WHAT TO DO:
Of all the lines below, output only those starting at the one with "1. Hunks in order." and ending at the one with "- vector: const", both ends included, exactly as written.

WORKING DATA:

□ □ □ □ □ □ □

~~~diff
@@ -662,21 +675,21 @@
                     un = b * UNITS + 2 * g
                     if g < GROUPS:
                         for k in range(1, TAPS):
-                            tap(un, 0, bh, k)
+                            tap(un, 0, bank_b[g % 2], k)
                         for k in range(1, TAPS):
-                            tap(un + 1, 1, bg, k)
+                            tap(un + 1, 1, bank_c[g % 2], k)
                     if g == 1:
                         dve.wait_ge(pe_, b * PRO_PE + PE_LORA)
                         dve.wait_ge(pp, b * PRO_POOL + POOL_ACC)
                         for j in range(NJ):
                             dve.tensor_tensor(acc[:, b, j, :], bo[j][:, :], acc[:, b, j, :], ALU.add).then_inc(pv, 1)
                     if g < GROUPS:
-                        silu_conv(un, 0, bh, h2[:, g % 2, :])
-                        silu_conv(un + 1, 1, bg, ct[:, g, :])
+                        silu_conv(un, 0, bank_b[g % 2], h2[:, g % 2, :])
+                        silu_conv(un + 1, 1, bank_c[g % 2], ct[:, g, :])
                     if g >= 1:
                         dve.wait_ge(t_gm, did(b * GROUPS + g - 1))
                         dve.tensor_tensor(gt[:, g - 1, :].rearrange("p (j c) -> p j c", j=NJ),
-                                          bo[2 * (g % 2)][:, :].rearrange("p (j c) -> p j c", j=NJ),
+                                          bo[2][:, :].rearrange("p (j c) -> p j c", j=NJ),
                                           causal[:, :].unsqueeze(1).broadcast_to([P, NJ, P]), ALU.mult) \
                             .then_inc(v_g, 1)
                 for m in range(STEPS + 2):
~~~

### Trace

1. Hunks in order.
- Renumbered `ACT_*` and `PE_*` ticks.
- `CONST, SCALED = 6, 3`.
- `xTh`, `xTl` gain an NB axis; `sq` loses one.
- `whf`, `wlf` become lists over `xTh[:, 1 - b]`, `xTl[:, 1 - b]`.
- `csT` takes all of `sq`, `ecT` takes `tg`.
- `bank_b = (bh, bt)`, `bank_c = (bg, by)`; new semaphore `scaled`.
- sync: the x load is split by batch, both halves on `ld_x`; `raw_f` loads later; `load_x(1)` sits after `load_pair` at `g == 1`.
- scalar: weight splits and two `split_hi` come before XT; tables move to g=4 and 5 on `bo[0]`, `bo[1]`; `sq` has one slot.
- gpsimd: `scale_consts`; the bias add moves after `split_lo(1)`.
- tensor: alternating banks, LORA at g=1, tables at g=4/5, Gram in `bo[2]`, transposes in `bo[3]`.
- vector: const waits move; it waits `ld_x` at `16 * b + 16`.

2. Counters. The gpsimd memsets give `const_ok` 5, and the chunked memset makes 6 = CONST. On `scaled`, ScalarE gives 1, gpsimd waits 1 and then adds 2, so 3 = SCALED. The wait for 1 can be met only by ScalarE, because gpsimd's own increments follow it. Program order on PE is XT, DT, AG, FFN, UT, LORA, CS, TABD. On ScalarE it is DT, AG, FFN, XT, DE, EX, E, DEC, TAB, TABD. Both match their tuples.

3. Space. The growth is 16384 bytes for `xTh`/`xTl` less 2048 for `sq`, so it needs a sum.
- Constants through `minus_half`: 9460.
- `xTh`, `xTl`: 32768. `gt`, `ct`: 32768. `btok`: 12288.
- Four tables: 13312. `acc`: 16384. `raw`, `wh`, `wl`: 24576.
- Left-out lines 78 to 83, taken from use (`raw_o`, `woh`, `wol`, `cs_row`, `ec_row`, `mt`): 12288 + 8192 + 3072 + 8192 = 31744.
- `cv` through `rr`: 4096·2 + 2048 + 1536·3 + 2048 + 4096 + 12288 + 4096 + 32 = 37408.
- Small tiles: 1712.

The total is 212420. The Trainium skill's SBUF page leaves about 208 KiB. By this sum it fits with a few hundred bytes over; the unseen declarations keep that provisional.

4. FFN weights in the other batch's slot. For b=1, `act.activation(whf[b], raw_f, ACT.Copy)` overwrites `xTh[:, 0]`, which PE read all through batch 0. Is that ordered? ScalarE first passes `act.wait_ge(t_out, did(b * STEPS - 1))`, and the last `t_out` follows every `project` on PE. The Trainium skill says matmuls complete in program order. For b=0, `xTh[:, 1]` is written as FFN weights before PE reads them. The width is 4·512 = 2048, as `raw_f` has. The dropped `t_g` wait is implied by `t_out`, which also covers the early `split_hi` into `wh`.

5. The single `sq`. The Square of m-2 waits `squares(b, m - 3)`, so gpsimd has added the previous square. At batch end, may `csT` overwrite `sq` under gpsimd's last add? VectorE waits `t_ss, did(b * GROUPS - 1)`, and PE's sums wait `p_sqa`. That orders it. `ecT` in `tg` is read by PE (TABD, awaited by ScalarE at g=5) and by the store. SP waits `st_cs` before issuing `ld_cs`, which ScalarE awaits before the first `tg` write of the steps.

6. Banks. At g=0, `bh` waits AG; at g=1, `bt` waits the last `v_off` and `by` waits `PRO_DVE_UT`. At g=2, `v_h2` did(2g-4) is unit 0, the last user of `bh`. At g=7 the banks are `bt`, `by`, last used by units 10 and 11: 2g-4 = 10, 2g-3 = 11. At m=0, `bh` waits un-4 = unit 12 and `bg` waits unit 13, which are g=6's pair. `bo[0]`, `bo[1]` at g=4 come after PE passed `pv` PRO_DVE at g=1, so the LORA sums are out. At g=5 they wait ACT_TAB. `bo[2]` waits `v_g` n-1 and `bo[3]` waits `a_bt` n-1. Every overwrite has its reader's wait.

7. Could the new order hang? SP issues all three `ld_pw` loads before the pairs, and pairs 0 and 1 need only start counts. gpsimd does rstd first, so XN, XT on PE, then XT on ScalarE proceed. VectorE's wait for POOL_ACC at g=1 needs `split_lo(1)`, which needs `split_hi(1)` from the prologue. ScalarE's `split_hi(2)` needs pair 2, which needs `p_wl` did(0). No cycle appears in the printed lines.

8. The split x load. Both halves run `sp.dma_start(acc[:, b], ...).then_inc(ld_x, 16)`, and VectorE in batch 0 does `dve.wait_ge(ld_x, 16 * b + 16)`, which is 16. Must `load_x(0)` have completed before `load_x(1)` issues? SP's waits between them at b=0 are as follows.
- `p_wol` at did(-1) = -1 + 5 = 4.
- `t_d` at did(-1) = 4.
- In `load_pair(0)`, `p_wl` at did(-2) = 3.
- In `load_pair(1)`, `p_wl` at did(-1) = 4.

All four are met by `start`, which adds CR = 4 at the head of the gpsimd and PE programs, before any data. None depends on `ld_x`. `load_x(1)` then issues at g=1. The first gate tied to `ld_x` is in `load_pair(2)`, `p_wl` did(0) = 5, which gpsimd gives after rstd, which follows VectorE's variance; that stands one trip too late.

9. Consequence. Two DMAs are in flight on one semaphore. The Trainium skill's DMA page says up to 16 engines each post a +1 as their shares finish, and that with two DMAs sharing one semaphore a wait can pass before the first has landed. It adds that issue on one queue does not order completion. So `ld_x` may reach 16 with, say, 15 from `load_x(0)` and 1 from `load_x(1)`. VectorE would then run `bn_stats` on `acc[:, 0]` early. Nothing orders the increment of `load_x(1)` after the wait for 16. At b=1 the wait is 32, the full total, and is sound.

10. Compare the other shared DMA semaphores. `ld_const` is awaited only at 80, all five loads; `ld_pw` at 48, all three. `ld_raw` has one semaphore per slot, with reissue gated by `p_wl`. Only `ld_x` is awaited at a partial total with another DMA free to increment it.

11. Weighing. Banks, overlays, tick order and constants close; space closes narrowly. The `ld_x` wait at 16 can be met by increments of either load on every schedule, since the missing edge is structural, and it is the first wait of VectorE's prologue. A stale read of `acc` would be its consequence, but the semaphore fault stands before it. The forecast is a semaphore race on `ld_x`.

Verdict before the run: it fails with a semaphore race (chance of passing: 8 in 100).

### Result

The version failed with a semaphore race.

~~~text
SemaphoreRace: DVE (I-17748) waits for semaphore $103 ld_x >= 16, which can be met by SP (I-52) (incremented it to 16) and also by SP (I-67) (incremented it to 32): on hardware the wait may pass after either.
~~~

□ □ □ □ □ □ □

ANSWER SECTION:
1. Hunks in order.
- Renumbered `ACT_*` and `PE_*` ticks.
- `CONST, SCALED = 6, 3`.
- `xTh`, `xTl` gain an NB axis; `sq` loses one.
- `whf`, `wlf` become lists over `xTh[:, 1 - b]`, `xTl[:, 1 - b]`.
- `csT` takes all of `sq`, `ecT` takes `tg`.
- `bank_b = (bh, bt)`, `bank_c = (bg, by)`; new semaphore `scaled`.
- sync: the x load is split by batch, both halves on `ld_x`; `raw_f` loads later; `load_x(1)` sits after `load_pair` at `g == 1`.
- scalar: weight splits and two `split_hi` come before XT; tables move to g=4 and 5 on `bo[0]`, `bo[1]`; `sq` has one slot.
- gpsimd: `scale_consts`; the bias add moves after `split_lo(1)`.
- tensor: alternating banks, LORA at g=1, tables at g=4/5, Gram in `bo[2]`, transposes in `bo[3]`.
- vector: const waits move; it waits `ld_x` at `16 * b + 16`.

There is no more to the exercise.